На другом конце города и Марин перемахнул через забор одним махом. Шатун предупредил, что в качестве сторожа во дворе ползает облезлая шавка, глухая и слеповатая, но лает громко.
Восстанавливая план, нарисованный шефом, Марин двигался бесшумно по незнакомой территории, едва освещенной крошечными фонариками, торчащими из земли, как таинственные огни на болоте. Свет горел и в доме, значит, там не спали. Обойтись бы без шума, домашние не должны знать, кто пришел как вор ночной порой.
Марин выбрал место, откуда видна терраса, присел на бордюр из кирпичей и приготовился ждать хоть сколько, а хозяин вышел минут через десять, прикурил от зажигалки.
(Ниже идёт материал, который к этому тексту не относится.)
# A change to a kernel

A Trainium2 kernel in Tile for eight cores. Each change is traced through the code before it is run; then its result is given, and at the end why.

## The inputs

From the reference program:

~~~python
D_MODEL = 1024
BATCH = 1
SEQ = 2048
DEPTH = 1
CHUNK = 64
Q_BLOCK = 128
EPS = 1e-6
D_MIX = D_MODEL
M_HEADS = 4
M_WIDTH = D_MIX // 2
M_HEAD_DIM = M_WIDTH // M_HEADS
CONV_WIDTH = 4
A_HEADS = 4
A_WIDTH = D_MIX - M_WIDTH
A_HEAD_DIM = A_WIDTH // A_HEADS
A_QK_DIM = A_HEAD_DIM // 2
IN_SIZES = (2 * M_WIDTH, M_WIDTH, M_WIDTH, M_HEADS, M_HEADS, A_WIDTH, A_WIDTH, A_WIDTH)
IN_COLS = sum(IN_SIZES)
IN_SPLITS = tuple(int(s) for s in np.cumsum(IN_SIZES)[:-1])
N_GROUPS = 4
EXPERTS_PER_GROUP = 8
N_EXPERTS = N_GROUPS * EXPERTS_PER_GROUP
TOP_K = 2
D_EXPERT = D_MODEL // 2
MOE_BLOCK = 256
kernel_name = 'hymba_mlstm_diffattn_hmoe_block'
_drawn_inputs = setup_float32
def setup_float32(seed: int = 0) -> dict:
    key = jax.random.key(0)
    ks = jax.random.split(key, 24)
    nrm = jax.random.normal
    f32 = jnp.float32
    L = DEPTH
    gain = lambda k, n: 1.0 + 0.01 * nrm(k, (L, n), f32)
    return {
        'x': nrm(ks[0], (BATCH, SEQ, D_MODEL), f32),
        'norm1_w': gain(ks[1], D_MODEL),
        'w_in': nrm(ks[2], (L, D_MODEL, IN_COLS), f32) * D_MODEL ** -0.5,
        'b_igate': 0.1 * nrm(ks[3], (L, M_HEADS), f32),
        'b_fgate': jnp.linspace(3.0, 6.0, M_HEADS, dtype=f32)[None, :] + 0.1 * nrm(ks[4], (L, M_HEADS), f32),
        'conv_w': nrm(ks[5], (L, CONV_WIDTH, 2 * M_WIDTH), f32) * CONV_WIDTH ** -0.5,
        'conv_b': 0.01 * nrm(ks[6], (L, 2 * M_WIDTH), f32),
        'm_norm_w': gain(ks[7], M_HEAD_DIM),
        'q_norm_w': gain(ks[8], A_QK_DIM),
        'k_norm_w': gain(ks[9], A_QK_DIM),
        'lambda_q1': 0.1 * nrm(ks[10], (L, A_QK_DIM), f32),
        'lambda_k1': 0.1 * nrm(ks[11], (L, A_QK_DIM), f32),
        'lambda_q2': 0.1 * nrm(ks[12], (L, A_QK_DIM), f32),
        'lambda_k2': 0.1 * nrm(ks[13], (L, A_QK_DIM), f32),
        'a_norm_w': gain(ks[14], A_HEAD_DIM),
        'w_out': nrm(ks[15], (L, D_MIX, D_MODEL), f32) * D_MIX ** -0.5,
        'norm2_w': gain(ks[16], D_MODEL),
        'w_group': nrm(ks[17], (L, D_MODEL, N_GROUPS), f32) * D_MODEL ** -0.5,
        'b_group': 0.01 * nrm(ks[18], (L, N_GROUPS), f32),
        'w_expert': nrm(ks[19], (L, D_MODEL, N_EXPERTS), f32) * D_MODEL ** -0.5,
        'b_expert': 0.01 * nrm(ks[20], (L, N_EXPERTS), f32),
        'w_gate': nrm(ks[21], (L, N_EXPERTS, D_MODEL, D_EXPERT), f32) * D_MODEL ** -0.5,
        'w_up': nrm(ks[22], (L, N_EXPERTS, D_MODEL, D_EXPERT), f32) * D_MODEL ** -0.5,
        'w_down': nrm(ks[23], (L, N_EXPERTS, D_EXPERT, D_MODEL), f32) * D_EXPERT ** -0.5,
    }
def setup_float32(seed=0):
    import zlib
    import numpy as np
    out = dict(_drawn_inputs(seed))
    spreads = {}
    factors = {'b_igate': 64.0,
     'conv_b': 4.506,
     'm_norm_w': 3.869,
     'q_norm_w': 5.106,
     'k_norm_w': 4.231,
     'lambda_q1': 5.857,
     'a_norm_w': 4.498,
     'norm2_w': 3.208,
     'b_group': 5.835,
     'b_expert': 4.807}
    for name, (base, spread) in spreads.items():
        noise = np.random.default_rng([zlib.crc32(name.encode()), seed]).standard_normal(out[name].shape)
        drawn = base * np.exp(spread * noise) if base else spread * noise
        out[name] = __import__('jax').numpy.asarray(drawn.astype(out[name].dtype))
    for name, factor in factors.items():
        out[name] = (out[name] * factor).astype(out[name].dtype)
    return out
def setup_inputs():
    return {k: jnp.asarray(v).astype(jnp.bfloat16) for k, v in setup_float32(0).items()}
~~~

Марин мелодично и негромко просвистел музыкальную фразу, тотчас на свист отреагировал хозяин:
– Эй, кто там?
Жена, видимо, была недалеко, потому что сразу очутилась на крыльце в ночной сорочке, как обрубок огромной колонны:
– Вова, кто тут?
– Никого, – ответил он. – Показалось.
– Вова, иди в дом, там покуришь, – запаниковала она. – Сейчас много всяких… шляется по ночам.
– Ой, иди, – отмахнулся он. – Меньше баб слушай. Иди!
Когда она ушла в дом, Марин снова просвистел мелодию. Теперь из кустов выползла к его ногам псина, издавая утробные звуки, отдаленно напоминавшие кашель – наверное, это все, на что она была способна. Тем временем Владимир Витальевич вооружился метлой и осторожно двинул к псине. Фигуру, примостившуюся на бордюре, он заметил, миновав цветник, остановился, выдавив:
– Ты кто?
– Тчш! Я Марин Дмитрий, поговорить надо.
– Ну, идем в дом… – с облегчением выдохнул тот.
– Не-не! Откройте гараж, я въеду, там и поговорим. Это срочно.
– Что за конспирация! Ну ладно, иди.
Через несколько минут Марин заглушил мотор в гараже, не включая света в салоне, вышел из авто, пригласив хозяина:
– Садитесь в машину.
Пожимая плечами, тем самым выказывая недоумение, Владимир Витальевич наклонился и заглянул в темный салон. Человека внутри различил, так как знал его не хуже, чем себя, а отпрянул, как от заразы:
– Ты?! Ну, знаете…
Не церемонясь, Марин втолкнул его внутрь и захлопнул дверцу, после чего наглухо закрыл ворота гаража.
Она и не она
А кто помнил о нем? Иваныч и… да, он – Вовка, друг в том классическом понимании, которое усваивали с детства из повестей и романов о настоящей дружбе и братстве, ведь в прошлом веке книжки читали даже троечники.